What to produce: Lines that include "check" make up the answer; copy all of them from the data below.

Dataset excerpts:
┄┄┄┄┄┄┄┄┄┄┄┄┄┄┄┄┄┄┄┄

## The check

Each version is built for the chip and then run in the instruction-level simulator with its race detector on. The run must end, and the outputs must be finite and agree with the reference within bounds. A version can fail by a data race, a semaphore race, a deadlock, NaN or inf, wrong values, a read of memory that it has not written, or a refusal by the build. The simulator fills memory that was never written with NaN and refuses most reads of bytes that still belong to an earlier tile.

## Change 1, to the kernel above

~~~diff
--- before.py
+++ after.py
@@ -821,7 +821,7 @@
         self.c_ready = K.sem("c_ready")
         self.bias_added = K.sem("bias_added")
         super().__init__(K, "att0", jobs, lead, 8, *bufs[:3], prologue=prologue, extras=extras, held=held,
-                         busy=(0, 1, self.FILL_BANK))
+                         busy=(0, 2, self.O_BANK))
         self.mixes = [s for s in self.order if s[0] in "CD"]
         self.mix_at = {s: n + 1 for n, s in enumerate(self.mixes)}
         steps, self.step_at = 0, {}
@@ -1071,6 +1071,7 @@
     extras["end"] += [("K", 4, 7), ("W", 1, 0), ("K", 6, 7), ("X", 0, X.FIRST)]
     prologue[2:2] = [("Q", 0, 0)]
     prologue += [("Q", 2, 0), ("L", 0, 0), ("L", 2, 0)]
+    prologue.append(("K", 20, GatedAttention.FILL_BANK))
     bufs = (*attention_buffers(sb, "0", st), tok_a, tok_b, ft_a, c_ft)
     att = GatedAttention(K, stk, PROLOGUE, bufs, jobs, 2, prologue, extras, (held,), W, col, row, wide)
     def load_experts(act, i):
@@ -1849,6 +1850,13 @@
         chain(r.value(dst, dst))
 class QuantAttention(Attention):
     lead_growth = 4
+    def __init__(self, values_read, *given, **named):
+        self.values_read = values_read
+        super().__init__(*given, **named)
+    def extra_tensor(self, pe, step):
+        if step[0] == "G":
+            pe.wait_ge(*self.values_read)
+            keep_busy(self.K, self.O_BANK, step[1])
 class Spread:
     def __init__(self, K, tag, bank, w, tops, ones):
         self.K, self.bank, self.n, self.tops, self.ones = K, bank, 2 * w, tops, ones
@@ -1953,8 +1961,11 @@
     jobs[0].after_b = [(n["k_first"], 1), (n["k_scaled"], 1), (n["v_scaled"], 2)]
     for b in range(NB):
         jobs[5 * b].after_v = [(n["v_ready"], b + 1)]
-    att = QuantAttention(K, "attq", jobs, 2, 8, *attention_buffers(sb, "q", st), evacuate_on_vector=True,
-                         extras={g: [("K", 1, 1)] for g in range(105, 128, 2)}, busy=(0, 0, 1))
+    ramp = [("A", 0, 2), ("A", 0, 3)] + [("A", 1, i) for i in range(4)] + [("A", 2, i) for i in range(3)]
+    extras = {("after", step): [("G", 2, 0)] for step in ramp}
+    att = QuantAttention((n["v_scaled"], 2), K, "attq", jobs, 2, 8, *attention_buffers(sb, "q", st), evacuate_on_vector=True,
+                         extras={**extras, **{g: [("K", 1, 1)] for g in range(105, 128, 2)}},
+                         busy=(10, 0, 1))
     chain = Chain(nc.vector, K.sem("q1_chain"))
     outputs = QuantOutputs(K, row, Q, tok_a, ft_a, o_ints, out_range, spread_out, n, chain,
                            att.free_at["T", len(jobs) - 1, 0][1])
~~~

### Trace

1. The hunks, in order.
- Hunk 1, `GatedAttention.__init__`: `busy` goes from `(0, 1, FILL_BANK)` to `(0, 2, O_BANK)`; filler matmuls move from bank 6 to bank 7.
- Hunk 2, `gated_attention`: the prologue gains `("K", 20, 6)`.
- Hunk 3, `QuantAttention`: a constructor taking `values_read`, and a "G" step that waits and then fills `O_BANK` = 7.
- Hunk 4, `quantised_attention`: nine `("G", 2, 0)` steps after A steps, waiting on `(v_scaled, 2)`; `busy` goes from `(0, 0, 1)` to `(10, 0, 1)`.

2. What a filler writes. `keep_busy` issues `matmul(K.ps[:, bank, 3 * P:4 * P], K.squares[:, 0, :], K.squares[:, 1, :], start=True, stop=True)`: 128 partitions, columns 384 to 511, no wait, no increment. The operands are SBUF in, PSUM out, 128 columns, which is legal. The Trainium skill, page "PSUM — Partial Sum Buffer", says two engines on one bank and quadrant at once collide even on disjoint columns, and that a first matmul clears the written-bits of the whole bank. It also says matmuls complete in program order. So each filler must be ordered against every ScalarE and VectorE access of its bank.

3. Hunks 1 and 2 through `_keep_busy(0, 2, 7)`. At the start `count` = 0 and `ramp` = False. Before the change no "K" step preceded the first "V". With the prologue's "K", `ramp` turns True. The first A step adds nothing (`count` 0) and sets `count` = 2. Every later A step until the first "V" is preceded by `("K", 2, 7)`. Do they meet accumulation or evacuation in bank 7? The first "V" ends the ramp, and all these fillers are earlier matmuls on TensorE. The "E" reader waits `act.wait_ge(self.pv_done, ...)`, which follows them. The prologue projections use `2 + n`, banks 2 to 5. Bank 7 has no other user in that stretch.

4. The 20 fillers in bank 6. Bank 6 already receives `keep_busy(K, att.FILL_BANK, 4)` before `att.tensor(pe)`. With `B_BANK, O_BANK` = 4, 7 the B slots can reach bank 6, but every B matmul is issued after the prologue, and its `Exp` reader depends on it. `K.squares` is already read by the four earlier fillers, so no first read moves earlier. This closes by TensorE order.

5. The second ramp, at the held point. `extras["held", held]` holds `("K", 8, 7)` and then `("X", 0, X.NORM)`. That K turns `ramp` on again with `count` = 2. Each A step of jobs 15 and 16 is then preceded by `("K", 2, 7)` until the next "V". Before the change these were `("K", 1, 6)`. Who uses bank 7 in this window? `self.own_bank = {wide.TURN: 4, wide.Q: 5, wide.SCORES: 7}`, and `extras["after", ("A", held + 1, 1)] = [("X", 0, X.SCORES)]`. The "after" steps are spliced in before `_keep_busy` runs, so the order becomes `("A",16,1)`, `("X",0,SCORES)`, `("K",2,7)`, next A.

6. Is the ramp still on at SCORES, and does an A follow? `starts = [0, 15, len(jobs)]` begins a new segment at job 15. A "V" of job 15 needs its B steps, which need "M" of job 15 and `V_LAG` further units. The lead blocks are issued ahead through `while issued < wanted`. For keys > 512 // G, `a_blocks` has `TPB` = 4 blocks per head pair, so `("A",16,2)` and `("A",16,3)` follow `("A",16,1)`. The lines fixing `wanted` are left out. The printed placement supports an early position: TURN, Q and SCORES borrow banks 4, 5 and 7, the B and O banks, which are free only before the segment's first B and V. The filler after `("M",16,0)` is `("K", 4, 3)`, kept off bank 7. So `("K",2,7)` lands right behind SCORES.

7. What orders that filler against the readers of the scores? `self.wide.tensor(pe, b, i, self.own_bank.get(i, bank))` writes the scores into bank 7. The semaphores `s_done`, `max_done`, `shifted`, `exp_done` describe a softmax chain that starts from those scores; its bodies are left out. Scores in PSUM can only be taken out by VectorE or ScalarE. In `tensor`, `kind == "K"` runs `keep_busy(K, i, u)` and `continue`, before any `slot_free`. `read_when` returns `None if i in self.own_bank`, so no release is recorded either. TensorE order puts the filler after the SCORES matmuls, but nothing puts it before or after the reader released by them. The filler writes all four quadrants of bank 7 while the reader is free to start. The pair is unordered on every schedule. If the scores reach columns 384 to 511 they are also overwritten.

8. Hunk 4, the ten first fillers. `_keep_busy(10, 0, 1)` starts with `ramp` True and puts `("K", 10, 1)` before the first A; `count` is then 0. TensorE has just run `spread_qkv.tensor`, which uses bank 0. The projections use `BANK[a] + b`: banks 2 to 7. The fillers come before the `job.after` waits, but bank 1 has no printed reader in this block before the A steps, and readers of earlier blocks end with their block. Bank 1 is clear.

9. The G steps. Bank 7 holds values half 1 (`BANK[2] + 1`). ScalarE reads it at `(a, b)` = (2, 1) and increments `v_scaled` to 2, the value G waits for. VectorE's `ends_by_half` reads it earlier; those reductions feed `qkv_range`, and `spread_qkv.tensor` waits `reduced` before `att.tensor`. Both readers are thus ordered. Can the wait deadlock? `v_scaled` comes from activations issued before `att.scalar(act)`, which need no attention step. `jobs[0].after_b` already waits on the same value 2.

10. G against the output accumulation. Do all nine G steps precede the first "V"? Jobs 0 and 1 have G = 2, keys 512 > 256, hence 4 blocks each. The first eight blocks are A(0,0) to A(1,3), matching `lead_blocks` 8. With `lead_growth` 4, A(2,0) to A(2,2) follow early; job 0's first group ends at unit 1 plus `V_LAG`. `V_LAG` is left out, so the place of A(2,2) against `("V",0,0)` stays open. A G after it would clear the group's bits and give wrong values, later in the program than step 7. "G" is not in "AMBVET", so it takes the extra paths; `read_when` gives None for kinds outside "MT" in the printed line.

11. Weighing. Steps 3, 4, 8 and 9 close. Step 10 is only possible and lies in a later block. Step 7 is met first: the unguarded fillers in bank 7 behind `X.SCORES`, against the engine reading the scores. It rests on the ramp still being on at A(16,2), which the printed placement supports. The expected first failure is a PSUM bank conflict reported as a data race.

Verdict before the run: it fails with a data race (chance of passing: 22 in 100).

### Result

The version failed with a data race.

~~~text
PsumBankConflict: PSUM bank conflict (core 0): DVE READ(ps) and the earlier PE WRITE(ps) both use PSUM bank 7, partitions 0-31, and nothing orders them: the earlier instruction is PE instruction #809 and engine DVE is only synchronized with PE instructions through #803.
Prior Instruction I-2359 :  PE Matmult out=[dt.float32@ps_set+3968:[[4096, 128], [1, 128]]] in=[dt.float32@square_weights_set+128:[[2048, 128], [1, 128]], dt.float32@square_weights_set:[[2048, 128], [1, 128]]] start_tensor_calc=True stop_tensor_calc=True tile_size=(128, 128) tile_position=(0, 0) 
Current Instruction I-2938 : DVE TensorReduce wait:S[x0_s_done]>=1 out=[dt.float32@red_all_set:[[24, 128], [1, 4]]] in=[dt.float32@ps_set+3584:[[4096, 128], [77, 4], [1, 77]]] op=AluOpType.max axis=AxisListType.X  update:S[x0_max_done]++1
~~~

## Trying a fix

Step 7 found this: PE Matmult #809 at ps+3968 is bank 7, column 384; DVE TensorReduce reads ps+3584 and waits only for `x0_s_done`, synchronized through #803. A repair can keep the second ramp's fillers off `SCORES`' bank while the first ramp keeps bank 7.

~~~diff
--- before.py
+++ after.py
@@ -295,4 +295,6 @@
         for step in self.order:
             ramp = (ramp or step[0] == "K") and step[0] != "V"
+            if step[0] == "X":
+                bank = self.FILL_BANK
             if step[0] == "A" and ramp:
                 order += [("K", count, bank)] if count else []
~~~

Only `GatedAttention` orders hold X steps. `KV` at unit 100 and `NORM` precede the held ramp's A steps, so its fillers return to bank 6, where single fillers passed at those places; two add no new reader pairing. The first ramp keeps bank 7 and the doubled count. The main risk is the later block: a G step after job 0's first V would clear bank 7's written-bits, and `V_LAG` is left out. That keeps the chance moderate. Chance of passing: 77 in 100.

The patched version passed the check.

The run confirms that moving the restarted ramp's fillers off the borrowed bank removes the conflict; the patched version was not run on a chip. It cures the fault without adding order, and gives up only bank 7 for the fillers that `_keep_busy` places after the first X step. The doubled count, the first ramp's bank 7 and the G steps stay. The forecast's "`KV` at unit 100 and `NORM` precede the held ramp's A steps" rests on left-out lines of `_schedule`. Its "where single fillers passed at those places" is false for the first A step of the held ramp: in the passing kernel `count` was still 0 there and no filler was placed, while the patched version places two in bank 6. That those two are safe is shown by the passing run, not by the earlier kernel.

┄┄┄┄┄┄┄┄┄┄┄┄┄┄┄┄┄┄┄┄

Task response:
## The check
The patched version passed the check.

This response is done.